Predicting Financial Literacy via Semi-supervised Learning

David Hason Rudd,Huan Huo,Guandong Xu
DOI: https://doi.org/10.1007/978-3-030-97546-3_25
2023-12-18
Abstract:Financial literacy (FL) represents a person's ability to turn assets into income, and understanding digital currencies has been added to the modern definition. FL can be predicted by exploiting unlabelled recorded data in financial networks via semi-supervised learning (SSL). Measuring and predicting FL has not been widely studied, resulting in limited understanding of customer financial engagement consequences. Previous studies have shown that low FL increases the risk of social harm. Therefore, it is important to accurately estimate FL to allocate specific intervention programs to less financially literate groups. This will not only increase company profitability, but will also reduce government spending.
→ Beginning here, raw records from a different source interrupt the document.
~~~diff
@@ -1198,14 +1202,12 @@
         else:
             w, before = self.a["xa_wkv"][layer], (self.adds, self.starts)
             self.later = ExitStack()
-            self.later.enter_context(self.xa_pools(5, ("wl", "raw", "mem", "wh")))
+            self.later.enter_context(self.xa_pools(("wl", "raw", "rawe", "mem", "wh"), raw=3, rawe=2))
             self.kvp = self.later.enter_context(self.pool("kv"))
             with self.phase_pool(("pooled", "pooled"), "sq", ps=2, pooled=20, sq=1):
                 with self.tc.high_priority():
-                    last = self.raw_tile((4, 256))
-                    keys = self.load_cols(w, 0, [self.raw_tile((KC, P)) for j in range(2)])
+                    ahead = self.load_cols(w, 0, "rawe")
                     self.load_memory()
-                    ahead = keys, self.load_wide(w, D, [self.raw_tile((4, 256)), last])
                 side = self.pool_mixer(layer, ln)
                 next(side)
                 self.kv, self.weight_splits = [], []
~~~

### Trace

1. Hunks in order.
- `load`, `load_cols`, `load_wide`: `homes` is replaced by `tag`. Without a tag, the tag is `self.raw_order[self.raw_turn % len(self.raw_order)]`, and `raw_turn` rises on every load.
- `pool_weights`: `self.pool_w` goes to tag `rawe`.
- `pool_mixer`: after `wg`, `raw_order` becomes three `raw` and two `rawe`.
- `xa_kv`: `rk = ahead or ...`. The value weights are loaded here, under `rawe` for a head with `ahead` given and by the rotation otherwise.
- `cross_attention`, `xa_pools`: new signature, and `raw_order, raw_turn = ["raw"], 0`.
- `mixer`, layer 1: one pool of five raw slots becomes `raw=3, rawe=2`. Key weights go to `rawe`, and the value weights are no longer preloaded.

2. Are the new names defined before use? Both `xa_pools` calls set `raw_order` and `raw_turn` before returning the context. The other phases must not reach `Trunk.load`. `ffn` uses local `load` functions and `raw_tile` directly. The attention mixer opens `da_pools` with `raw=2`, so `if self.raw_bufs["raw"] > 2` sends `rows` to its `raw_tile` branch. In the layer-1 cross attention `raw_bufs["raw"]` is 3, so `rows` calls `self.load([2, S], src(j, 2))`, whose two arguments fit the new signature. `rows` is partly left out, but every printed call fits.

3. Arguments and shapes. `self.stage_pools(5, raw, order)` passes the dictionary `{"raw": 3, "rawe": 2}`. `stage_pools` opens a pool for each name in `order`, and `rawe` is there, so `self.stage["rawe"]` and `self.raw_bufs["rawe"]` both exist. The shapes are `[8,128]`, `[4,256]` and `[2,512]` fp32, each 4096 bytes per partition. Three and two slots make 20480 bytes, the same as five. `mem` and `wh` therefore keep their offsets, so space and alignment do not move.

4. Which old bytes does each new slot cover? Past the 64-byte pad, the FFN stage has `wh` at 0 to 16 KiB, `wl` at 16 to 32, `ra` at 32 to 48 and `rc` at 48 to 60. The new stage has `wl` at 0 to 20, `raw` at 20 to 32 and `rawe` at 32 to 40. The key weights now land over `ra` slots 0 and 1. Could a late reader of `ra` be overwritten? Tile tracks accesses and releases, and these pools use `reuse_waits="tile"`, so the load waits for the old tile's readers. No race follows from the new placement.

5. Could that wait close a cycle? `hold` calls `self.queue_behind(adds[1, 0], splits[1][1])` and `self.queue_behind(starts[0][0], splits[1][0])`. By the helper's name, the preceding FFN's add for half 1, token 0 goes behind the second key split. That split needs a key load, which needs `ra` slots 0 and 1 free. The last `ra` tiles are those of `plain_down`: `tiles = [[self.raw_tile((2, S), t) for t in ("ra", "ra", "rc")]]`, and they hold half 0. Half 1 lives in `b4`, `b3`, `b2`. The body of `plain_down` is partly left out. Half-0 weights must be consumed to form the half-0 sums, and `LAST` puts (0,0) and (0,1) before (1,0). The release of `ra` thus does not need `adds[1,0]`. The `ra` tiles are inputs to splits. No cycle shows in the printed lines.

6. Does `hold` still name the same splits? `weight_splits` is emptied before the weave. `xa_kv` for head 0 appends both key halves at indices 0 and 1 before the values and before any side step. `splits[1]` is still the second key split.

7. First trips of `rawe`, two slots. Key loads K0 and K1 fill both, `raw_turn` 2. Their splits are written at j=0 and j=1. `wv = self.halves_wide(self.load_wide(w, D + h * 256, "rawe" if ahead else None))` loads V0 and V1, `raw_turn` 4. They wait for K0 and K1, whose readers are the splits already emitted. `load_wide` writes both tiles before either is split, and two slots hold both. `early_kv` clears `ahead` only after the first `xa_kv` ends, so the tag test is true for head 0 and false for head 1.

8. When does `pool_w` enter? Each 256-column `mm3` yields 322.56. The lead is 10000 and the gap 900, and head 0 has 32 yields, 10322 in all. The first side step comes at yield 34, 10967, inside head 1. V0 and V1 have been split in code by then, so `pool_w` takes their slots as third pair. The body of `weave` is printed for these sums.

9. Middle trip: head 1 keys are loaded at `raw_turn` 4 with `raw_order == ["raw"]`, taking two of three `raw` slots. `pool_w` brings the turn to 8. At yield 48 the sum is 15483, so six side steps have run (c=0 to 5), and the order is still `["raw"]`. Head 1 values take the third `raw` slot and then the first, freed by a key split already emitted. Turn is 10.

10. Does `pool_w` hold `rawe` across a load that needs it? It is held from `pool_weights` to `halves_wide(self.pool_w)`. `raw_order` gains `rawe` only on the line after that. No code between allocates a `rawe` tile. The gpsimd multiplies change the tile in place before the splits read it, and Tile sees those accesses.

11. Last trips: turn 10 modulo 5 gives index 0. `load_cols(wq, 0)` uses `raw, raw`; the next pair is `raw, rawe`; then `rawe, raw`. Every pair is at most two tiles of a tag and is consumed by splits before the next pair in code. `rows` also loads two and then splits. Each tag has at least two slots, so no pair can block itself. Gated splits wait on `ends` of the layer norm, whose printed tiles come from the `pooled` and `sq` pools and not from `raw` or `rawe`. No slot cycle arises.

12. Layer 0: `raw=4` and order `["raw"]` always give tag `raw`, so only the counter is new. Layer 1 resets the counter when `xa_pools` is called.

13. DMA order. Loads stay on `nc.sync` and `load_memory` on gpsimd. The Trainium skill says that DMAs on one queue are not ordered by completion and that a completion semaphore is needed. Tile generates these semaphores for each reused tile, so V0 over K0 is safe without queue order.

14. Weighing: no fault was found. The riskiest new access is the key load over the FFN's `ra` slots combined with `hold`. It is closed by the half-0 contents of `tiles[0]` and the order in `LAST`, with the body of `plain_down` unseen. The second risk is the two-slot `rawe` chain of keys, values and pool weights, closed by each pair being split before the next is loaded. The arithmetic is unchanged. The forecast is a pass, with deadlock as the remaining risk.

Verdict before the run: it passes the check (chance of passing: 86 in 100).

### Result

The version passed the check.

Some studies considered predicting FL in classification tasks, whereas others developed FL definitions and impacts. The current paper investigated mechanisms to learn customer FL level from their financial data using sampling by synthetic minority over-sampling techniques for regression with Gaussian noise (SMOGN). We propose the SMOGN-COREG model for semi-supervised regression, applying SMOGN to deal with unbalanced datasets and a nonparametric multi-learner co-regression (COREG) algorithm for labeling. We compared the SMOGN-COREG model with six well-known regressors on five datasets to evaluate the proposed models effectiveness on unbalanced and unlabelled financial data. Experimental results confirmed that the proposed method outperformed the comparator models for unbalanced and unlabelled financial data. Therefore, SMOGN-COREG is a step towards using unlabelled data to estimate FL level.
Machine Learning,Computational Engineering, Finance, and Science,Computers and Society,Econometrics
What problem does this paper attempt to address?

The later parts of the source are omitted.